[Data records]

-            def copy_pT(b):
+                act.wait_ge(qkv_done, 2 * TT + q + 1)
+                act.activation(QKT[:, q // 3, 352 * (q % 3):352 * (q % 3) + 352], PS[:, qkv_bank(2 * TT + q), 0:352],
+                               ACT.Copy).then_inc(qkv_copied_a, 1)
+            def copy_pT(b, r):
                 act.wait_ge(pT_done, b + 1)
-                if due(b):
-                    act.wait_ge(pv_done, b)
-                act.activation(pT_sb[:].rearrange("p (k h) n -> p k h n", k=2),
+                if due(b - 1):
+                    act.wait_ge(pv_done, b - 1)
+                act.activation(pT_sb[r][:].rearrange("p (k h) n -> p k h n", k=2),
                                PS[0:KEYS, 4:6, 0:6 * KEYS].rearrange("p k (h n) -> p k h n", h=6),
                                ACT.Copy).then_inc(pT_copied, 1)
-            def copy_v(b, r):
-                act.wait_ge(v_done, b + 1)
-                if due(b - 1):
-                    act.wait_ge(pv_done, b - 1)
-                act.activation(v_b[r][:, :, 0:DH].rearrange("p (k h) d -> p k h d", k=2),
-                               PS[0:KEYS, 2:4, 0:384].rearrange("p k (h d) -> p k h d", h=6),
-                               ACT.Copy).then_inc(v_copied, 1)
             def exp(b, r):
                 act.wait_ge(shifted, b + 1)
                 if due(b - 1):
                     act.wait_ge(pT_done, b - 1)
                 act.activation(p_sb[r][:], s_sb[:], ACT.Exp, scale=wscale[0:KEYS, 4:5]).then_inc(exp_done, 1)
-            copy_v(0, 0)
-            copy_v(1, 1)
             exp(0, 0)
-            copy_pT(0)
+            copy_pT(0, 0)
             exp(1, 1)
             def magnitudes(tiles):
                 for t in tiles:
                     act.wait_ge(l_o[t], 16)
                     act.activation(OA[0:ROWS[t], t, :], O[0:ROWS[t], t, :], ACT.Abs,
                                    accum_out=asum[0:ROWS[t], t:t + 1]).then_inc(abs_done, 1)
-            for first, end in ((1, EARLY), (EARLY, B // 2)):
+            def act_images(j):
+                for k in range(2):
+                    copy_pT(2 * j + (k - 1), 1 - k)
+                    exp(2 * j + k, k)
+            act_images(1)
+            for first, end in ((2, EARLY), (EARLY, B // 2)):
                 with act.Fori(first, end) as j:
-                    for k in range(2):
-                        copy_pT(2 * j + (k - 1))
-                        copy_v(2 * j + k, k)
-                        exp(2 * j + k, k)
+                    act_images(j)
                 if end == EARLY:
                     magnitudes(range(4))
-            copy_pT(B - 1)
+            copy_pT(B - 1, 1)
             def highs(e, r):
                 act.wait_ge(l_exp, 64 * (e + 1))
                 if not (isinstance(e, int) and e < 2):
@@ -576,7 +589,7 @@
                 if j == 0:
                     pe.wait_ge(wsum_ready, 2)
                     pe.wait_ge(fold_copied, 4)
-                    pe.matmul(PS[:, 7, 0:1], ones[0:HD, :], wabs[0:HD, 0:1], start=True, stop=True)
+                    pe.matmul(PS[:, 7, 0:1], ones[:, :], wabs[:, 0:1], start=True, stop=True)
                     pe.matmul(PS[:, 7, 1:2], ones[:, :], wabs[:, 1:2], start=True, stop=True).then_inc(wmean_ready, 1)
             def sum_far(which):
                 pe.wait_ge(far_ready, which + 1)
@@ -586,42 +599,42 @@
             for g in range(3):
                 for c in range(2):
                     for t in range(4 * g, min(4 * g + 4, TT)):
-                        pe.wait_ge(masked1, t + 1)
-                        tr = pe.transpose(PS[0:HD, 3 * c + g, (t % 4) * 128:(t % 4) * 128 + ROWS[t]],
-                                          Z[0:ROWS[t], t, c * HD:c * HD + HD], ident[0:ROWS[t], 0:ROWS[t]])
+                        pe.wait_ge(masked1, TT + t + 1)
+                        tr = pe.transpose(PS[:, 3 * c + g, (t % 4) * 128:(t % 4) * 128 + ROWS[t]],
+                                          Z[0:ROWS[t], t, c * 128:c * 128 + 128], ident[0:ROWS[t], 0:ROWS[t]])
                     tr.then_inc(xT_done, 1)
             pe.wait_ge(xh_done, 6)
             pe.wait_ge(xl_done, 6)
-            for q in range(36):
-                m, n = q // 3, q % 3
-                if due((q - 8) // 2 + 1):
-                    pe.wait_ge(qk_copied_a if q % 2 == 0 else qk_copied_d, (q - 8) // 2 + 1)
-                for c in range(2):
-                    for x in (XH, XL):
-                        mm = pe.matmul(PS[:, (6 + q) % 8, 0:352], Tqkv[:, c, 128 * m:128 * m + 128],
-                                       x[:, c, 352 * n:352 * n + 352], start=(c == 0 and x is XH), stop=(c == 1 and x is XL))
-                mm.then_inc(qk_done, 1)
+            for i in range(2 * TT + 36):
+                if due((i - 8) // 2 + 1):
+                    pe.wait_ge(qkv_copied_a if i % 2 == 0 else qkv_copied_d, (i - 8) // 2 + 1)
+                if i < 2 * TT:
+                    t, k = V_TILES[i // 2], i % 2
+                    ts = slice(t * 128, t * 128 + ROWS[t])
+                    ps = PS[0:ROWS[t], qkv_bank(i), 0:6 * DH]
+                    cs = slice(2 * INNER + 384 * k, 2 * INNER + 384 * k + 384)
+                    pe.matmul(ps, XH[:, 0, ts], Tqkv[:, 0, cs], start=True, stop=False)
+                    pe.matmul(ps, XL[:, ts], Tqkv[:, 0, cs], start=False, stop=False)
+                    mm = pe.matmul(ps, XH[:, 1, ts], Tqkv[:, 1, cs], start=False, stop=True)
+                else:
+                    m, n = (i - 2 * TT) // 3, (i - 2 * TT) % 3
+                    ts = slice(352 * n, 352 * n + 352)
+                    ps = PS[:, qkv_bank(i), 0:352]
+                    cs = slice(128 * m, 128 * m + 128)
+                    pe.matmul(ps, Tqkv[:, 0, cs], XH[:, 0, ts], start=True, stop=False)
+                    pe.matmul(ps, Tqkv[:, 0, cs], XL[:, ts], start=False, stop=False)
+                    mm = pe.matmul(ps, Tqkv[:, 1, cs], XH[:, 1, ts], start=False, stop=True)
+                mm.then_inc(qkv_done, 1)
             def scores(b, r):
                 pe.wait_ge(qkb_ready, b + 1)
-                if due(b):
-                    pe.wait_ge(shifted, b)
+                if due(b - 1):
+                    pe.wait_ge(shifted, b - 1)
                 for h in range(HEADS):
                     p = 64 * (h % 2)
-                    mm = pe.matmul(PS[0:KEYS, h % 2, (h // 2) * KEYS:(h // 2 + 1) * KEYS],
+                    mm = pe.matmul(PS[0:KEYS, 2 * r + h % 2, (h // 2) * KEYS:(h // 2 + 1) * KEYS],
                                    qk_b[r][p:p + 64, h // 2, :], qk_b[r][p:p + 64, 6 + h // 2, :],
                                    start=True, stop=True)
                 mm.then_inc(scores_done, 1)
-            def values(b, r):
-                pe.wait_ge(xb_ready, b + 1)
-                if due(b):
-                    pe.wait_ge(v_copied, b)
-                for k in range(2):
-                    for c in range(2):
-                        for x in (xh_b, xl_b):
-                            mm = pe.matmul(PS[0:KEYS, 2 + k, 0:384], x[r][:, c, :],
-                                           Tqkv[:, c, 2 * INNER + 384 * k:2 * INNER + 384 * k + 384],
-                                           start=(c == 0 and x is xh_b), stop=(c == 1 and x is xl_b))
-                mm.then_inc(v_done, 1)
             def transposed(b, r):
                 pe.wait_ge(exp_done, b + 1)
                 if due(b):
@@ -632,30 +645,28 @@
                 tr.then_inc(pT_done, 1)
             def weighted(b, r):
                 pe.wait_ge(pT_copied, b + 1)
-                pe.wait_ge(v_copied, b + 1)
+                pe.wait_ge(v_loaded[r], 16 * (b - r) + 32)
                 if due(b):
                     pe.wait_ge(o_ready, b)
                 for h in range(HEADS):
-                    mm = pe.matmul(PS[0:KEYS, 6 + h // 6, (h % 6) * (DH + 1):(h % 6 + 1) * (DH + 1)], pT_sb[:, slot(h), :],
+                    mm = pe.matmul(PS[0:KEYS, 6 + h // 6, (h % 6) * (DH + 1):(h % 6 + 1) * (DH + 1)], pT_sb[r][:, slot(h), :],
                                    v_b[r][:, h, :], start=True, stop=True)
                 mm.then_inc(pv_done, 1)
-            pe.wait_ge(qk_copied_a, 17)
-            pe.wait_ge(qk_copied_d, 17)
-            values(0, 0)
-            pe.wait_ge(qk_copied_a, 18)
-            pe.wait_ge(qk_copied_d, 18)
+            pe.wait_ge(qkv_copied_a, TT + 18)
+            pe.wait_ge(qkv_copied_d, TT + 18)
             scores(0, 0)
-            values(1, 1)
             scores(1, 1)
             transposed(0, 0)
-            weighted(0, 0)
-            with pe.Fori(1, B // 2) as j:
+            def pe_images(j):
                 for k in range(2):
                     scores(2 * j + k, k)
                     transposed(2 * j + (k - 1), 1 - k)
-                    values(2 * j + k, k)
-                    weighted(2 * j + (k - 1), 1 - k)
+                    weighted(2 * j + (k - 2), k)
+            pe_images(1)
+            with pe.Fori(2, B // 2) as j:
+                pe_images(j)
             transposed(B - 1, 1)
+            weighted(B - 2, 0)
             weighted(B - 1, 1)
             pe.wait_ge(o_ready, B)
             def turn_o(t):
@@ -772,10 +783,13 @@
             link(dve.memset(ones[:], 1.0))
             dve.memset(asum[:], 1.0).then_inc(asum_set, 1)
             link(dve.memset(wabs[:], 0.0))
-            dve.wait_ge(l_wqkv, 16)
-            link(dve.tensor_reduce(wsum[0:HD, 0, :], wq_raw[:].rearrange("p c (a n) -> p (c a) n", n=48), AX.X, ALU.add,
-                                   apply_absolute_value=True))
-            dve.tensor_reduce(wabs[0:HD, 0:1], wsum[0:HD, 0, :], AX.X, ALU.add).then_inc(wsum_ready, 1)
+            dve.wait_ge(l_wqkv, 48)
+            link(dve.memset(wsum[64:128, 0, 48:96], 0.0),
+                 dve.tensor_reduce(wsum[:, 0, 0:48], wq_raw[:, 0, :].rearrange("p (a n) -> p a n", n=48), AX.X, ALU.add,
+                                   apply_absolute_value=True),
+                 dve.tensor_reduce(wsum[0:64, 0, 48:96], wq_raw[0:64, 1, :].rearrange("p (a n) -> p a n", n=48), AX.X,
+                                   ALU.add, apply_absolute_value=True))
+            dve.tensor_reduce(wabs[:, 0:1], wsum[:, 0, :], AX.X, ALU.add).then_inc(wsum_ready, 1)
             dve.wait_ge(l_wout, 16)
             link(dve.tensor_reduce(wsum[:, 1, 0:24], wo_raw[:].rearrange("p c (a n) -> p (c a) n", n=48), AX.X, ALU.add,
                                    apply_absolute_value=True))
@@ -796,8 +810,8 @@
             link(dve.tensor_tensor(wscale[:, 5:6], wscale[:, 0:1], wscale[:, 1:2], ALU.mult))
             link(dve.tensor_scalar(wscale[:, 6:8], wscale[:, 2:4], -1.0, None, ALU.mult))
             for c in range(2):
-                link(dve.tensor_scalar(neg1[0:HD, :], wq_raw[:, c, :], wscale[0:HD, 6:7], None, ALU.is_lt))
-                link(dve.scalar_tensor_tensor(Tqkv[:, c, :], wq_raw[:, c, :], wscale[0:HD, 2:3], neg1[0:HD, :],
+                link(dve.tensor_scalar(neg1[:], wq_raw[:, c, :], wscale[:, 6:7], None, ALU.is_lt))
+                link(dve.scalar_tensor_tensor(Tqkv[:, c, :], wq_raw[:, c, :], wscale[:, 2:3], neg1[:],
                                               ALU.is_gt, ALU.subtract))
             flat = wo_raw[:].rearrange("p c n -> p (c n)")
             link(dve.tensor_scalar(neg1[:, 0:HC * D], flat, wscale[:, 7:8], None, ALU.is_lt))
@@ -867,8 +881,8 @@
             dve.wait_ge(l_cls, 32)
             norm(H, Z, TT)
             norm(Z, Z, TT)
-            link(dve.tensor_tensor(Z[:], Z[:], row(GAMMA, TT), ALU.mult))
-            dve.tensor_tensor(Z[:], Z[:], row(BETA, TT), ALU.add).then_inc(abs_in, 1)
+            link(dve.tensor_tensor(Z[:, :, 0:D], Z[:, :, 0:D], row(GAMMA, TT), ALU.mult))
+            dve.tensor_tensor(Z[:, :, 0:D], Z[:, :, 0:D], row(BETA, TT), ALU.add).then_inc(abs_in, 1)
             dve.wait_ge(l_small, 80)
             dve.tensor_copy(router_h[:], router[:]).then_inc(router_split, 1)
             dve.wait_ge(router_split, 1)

- **EXERCISE DIRECTIONS**: Every line above in which the word "ident" occurs needs to be copied.

- **TASK SOLUTION**:
-                                          Z[0:ROWS[t], t, c * HD:c * HD + HD], ident[0:ROWS[t], 0:ROWS[t]])
+                                          Z[0:ROWS[t], t, c * 128:c * 128 + 128], ident[0:ROWS[t], 0:ROWS[t]])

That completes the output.